Start of Block

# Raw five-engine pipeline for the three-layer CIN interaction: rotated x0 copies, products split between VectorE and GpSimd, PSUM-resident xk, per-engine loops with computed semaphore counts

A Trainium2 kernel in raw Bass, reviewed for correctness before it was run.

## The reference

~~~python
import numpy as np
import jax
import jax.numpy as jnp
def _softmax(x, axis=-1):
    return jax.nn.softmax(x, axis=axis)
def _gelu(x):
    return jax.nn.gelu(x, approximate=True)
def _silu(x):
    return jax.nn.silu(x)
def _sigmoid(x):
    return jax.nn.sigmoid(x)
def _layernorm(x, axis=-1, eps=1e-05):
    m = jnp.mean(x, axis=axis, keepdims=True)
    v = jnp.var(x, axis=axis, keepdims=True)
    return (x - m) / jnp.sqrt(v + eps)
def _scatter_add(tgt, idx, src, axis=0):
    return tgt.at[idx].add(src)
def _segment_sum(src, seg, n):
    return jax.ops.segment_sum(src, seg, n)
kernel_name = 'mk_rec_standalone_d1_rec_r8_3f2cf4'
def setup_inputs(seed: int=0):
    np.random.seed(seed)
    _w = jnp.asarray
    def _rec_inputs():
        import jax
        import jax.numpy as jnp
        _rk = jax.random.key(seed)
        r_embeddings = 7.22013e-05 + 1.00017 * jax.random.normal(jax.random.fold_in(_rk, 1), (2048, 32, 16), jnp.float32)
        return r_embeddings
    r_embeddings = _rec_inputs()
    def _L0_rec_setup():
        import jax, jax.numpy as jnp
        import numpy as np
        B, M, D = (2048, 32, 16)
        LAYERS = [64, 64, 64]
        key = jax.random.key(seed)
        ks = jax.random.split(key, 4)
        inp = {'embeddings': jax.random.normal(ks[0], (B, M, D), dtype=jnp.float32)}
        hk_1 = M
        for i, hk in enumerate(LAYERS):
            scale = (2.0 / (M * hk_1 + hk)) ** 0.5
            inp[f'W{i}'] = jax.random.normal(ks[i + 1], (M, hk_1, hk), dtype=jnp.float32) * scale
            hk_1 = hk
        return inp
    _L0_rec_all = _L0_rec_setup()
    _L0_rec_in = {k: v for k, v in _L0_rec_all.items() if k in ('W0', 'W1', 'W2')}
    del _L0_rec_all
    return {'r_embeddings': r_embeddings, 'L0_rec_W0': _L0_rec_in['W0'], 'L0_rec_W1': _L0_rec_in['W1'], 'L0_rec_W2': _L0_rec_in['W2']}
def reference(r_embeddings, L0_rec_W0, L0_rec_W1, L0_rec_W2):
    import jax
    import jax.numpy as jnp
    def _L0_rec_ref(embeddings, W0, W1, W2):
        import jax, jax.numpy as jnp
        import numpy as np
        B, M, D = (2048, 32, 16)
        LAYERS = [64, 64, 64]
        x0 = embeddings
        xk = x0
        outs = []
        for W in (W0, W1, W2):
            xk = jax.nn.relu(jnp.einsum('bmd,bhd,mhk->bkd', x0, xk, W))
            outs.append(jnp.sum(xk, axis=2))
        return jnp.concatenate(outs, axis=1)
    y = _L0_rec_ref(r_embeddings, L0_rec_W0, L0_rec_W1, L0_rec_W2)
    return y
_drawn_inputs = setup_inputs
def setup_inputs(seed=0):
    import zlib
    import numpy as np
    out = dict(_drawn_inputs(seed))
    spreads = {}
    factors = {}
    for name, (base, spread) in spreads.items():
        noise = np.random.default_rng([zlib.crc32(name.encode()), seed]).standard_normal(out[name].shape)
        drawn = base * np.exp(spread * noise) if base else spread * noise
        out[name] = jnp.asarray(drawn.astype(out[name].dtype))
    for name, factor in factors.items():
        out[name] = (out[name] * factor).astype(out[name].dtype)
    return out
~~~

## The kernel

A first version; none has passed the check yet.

End of Block

▶ _WHAT IS REQUIRED_
Reproduce exactly the line that contains "for name, factor" together with each line after it to the end of the entries; include no other lines.

▶ _WRITTEN SOLUTION_
    for name, factor in factors.items():
        out[name] = (out[name] * factor).astype(out[name].dtype)
    return out
~~~

## The kernel

A first version; none has passed the check yet.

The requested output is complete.